Project

General

Profile

Actions

Idea #7583

closed

[CWL] run CWL workflow runner itself in a crunch job

Added by Peter Amstutz over 10 years ago. Updated almost 10 years ago.

Status:
Resolved
Priority:
Normal
Assigned To:
-
Category:
-
Target version:
-
Start date:
Due date:
Story points:
2.0

Description

Currently the arvados cwl runner has to run on a shell node. It should be possible to dispatch CWL workflow runner as a crunch job that submits more crunch jobs.

Considerations:
- May need to access Docker to fetch images externally or run a Dockerfile. The arvados cwl runner can scan the CWL file for Docker dependencies and handle these up front before submitting the workflow; this will require Docker access on the shell node.
- CWL supports arbitrary script engines which may run in separate Docker containers. To support this, dispatch these as jobs and wait for the result (this will be horribly inefficient but there is no other way). Update workflows to use the builtin cwl:JavascriptEngine to avoid the hit.
- The CWL runner will occupy a whole node. This is not such a big deal on the cloud, but is a big problem for on-premise installations with only a small number of compute nodes.

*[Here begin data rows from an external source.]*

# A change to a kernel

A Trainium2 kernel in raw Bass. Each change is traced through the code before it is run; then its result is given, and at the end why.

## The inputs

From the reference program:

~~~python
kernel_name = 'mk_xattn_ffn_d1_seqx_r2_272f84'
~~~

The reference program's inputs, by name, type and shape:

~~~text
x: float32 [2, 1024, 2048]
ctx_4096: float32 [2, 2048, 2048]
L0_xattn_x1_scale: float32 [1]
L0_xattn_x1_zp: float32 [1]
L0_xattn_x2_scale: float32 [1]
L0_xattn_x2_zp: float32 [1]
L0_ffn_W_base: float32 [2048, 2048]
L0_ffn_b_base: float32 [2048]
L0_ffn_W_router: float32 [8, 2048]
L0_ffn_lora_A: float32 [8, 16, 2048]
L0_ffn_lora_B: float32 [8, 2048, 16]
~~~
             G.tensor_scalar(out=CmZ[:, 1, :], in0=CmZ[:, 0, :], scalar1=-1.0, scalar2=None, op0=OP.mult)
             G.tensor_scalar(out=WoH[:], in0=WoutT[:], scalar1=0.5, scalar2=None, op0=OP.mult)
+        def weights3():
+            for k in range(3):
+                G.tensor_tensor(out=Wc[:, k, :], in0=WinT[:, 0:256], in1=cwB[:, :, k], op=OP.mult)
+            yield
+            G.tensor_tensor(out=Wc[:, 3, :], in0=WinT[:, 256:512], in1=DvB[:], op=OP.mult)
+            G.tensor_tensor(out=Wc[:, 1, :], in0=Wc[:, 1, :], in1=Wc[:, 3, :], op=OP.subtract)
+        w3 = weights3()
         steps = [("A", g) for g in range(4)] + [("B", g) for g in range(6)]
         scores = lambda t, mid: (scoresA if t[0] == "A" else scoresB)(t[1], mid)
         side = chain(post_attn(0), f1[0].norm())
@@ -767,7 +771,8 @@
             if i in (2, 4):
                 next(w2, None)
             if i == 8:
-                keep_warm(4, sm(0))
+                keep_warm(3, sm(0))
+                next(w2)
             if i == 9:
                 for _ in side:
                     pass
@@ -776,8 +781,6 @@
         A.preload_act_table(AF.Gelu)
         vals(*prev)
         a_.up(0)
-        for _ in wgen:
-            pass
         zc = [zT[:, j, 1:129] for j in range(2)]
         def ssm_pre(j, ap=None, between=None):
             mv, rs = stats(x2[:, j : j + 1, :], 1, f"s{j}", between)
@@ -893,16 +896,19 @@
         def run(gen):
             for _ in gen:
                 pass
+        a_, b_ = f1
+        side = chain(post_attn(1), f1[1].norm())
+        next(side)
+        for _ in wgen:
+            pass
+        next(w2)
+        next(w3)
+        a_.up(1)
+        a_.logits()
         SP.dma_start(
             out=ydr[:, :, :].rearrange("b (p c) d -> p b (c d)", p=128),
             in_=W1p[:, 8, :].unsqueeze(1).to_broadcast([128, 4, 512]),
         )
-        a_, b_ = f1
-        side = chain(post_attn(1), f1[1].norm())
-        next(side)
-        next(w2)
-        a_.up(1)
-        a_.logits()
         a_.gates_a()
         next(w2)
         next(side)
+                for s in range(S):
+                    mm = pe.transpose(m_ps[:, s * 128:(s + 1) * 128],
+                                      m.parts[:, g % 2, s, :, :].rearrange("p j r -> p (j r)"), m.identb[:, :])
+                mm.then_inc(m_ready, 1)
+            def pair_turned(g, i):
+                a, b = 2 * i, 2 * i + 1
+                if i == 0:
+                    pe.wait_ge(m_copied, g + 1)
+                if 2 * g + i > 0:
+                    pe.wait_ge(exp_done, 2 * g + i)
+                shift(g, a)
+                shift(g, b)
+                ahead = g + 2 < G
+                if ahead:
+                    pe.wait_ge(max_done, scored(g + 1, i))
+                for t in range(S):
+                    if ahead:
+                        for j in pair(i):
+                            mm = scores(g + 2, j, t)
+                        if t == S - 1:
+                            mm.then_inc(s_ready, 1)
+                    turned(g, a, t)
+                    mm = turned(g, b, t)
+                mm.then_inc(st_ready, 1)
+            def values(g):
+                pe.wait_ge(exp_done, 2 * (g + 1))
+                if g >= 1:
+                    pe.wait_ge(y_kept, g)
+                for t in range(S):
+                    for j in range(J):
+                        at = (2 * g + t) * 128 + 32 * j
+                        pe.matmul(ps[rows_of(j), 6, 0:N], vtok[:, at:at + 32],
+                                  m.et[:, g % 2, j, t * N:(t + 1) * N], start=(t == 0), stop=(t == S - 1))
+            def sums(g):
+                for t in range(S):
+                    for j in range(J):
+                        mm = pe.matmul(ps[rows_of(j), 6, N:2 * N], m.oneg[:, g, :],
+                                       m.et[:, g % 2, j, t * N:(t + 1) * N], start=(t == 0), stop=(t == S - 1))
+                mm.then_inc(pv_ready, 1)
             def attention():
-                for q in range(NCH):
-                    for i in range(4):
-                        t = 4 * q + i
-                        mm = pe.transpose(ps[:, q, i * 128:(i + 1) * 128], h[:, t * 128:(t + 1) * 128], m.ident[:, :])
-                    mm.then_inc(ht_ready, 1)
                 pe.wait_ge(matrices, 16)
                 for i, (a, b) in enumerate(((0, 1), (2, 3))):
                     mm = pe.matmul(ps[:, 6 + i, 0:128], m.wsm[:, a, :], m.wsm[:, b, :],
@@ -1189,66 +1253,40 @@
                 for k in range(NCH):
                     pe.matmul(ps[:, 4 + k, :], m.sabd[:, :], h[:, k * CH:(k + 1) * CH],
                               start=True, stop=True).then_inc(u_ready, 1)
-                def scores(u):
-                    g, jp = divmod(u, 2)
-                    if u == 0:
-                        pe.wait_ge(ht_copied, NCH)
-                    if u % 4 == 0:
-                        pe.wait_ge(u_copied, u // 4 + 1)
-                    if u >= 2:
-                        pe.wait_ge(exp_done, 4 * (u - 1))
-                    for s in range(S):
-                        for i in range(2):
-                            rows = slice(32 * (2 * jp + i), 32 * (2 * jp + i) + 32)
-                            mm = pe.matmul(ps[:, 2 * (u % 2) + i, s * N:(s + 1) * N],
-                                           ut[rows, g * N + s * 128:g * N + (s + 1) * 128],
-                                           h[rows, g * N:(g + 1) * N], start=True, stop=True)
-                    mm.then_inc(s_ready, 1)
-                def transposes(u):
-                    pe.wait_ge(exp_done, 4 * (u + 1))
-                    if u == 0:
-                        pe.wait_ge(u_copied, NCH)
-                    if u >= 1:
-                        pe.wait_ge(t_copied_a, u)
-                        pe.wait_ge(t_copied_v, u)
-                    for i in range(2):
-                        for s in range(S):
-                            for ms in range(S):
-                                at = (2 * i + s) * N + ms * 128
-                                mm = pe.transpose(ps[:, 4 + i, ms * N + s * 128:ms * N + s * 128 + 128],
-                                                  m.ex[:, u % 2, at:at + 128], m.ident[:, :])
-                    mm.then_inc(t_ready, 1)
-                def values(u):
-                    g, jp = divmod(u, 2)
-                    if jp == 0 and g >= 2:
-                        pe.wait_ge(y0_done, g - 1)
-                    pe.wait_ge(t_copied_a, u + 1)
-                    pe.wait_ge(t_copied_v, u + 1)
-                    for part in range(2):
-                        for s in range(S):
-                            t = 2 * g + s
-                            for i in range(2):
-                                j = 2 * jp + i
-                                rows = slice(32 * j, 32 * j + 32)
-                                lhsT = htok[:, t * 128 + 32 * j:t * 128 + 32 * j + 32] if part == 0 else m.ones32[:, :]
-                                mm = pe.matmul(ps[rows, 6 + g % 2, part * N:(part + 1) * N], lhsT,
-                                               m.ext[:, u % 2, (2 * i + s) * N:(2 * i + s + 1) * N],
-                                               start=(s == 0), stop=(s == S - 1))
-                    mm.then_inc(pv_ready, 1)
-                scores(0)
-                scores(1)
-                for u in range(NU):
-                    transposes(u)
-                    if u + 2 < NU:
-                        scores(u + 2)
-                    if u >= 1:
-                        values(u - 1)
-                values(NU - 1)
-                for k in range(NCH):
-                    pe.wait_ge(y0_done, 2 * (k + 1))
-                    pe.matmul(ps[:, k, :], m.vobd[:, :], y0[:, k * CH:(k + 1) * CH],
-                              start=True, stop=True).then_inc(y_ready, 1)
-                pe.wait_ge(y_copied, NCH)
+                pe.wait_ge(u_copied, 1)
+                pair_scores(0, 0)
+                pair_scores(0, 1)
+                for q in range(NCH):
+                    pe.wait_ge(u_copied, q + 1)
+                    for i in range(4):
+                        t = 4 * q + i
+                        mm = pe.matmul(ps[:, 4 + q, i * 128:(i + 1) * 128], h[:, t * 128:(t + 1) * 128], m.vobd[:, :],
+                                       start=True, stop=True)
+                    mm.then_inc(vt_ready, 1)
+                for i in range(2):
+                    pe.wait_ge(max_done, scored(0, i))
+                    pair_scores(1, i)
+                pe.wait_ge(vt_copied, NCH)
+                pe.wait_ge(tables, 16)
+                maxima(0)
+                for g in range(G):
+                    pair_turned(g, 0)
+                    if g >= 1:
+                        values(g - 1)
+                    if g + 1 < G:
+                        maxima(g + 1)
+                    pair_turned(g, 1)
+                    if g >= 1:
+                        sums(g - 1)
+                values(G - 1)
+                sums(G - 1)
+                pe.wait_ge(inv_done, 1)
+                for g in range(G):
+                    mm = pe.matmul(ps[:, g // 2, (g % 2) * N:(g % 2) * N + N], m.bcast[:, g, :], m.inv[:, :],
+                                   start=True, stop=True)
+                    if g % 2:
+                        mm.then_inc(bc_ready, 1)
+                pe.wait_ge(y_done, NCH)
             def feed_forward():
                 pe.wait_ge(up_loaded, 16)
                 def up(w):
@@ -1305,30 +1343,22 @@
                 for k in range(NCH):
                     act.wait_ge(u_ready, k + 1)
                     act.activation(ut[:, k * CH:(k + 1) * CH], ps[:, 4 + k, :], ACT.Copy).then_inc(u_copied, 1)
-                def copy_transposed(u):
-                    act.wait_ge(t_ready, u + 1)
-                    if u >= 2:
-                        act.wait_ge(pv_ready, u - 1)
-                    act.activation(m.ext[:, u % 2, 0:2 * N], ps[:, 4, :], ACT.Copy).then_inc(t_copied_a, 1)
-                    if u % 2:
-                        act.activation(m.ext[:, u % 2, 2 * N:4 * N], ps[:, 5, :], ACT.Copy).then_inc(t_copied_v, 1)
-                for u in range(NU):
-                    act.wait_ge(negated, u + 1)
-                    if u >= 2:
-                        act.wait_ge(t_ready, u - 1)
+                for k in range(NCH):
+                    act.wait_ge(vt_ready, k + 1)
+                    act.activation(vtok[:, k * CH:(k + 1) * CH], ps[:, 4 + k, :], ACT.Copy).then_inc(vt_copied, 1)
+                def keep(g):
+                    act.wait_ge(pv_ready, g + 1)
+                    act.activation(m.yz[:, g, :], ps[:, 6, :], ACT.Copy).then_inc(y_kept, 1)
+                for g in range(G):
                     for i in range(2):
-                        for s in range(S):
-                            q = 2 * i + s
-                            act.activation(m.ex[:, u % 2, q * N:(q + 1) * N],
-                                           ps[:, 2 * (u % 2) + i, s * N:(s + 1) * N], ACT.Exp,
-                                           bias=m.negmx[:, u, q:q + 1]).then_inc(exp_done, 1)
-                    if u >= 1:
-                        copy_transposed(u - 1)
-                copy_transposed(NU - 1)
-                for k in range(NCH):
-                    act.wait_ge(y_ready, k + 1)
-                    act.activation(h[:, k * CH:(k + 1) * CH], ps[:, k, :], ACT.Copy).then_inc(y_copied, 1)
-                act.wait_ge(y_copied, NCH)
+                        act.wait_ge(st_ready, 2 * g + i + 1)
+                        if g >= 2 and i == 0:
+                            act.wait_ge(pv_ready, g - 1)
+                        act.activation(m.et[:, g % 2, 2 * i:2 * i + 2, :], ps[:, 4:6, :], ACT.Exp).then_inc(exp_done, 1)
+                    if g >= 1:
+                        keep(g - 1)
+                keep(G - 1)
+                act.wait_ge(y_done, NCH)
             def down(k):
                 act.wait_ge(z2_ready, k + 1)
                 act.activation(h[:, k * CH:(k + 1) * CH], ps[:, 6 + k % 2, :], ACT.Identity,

Related issues 1 (0 open1 closed)

Blocks Arvados - Idea #7585: [CWL] Start CWL workflows from workbenchResolvedActions
Actions #1

Updated by Peter Amstutz over 10 years ago

  • Subject changed from [CWL] run CWL workflow runner in crunch to [CWL] run CWL workflow runner itself in a crunch job
Actions #2

Updated by Peter Amstutz over 10 years ago

  • Description updated (diff)
  • Story points set to 2.0
Actions #3

Updated by Brett Smith over 10 years ago

Peter Amstutz wrote:

- The CWL runner will occupy a whole node. This is not such a big deal on the cloud, …

I'm not sure I can agree with this. Some cloud installs will still be resource-constrained for cost or capacity reasons. Even when they're not, the cost of running a compute node for the entire life of a workflow just to do oversight is significant. For this specific component, I think I'd like to spend a little more time hashing out the options and their pros and cons.

Actions #4

Updated by Peter Amstutz over 10 years ago

Brett Smith wrote:

Peter Amstutz wrote:

- The CWL runner will occupy a whole node. This is not such a big deal on the cloud, …

I'm not sure I can agree with this. Some cloud installs will still be resource-constrained for cost or capacity reasons. Even when they're not, the cost of running a compute node for the entire life of a workflow just to do oversight is significant. For this specific component, I think I'd like to spend a little more time hashing out the options and their pros and cons.

Well, obviously I'm not happy about it either. The alternative (other than better job scheduling with crunch v2) is to have a dedicated CWL runner service. This would also mitigate the other considerations I wrote in the description. Actually, that would turns this into a completely different story.

For consideration: https://github.com/common-workflow-language/cwltool-service

Actions #5

Updated by Brett Smith over 10 years ago

Peter Amstutz wrote:

Well, obviously I'm not happy about it either. The alternative (other than better job scheduling with crunch v2) is to have a dedicated CWL runner service. This would also mitigate the other considerations I wrote in the description. Actually, that would turns this into a completely different story.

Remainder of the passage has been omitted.